Can different Quantum states produce the same measurement for a particular observable?

Question

I'm trying to wrap my head around QM, so forgive me (and please correct me) if I my question or any way in which I explain the concepts as I understand them are wrong.

So this goes my understanding so far:

For a Hermitian operator $\mathcal{\hat A}$ representing the observable $\mathsf{A}$, the eigenfunctions of $\mathcal{\hat A}$, (let's call them $\psi_i$), are the different 'quantum states' (which are all the possible functions for the wave function $\Psi$ to collapse to, I think? sidenote: if that's the case would that mean that $\psi_i$ are not actually wave functions?) for which if you measure the system for the observable $\mathsf{A}$ you will definitely get $\psi_i$ for some particular $i$. And in fact the actual measurement you make is the eigenvalue of $\psi_i$, call it $a_i$. For two different eigenfunctions $\psi_1$ and $\psi_2$ if they have eigenvalues $a_1$ and $a_2$ such that $a_1 \not= a_2$ then $\psi_1$ and $\psi_2$ are orthogonal.

So my question is, if you have two different eigenfunctions $\psi_{n_1}$ and $\psi_{n_2}$ which have the same eigenvalue, $a_n$, then when you measure for $\mathsf{A}$, can you get different quantum states (i.e either $\psi_{n_1}$ or $\psi_{n_2}$)?

And if the actual measurement you record is $a_n$, then how do you know which $\psi_{n_i}$ it corresponds to.

I guess I'm still not clear on what $\psi_i$ is REALLY representing, if after all it is the eigenvalue $a_i$ that we measure wouldn't the quantum state of the system be defined by $a_i$?

Thanks, and apologies in advance is my question is long winded or unclear.

Answer 1

Suppose you have an eigenbasis for the operator $\mathcal{A}$. Let's say its eigenvalues $\{a_i\}_{i=0}^n$ are all non-degenerate (i.e. they are associated with only one eigenstate $\psi_i$) except for $a_0$, which is degenerate (i.e. it's associated with multiple nontrivial eigenstates $\{\phi_j\}_{j=1}^m$). Then, since any linear combination of the $\phi_j$ is also an eigenstate of $\mathcal{A}$ with the same eigenvalue $a_0$, there is a whole $m$-dimensional space of possible eigenstates.

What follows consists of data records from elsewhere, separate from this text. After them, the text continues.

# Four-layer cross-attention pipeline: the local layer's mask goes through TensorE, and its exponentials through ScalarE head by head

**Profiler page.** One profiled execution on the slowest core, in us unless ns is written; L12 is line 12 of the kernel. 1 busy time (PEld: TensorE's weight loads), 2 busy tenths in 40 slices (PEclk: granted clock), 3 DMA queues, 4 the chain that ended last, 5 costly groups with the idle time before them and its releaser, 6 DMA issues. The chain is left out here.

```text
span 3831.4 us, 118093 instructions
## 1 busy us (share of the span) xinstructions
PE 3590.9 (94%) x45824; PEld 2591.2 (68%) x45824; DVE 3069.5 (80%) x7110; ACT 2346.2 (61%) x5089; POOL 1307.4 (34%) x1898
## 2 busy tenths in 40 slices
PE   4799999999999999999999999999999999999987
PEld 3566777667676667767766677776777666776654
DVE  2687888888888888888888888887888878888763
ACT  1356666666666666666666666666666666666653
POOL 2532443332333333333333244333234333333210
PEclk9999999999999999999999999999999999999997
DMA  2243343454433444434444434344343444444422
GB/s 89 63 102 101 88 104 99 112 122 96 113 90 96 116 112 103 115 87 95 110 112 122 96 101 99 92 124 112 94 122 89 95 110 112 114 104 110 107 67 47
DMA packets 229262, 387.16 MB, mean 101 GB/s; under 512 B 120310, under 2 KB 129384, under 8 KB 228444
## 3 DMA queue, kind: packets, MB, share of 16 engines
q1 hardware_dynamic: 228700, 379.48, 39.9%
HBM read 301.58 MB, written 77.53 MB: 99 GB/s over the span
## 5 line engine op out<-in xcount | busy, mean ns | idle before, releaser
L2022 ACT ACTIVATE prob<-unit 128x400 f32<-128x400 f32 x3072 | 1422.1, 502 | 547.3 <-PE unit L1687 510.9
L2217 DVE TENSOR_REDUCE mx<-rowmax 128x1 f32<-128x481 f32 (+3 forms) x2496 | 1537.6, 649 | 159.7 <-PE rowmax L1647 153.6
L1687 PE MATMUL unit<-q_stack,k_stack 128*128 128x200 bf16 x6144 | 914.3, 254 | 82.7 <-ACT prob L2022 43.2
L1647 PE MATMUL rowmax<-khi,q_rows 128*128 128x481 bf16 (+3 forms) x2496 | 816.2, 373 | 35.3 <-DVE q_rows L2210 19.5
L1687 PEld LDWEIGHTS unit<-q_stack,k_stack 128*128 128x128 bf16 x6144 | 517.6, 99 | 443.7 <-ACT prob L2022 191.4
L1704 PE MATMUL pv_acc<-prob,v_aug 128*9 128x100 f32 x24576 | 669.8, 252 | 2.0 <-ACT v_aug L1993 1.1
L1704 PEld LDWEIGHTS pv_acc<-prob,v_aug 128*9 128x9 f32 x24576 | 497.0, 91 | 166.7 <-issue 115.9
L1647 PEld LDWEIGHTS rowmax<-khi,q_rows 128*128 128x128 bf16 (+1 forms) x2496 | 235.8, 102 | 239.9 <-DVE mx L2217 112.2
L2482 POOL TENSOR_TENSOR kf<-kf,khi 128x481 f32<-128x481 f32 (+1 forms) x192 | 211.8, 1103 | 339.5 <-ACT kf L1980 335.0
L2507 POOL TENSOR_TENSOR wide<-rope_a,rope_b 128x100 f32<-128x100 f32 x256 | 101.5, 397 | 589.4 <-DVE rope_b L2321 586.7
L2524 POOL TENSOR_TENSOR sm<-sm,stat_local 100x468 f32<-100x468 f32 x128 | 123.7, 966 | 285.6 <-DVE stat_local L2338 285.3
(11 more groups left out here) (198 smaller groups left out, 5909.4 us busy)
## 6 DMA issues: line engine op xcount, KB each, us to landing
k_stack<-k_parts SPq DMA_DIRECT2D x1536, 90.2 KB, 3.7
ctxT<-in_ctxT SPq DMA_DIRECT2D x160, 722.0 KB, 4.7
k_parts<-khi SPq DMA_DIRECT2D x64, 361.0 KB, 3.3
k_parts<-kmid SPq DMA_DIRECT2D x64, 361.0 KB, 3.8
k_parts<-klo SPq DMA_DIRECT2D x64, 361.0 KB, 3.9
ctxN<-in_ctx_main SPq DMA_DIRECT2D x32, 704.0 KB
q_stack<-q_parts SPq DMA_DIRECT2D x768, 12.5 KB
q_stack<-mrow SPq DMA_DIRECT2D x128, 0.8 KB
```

If you measure $\mathsf{A}$ and get $a_0$ as a result, the "collapse" of the wavefunction is only partial. What's really happening is that the wavefunction you're measuring is projected into the $m$-dimensional eigenspace, so whatever $\phi_j$ components it had before measurement are all that's left.

For example, if we let $n=3$ and $m=2$, we write our wavefunction in this basis as

$$\Psi=c_1\psi_1+c_2\psi_2+c_3\psi_3+k_1\phi_1+k_2\phi_2$$

If you measure $\mathsf{A}$ and get $a_1$, then the wavefunction collapses into $\psi_1$, and likewise for $a_2$ and $\psi_2$, and $a_3$ and $\psi_3$. The coefficients $c_1,c_2,c_3$ determine the probability of measurement of $a_1,a_2,a_3$ (namely, the probability of measuring $a_1$ is $|c_1|^2$, etc.). If you measure $a_0$, then the wavefunction collapses into $k_1\phi_1+k_2\phi_2$ after measurement. Your probability of measuring $a_0$ is $|k_1|^2+|k_2|^2$.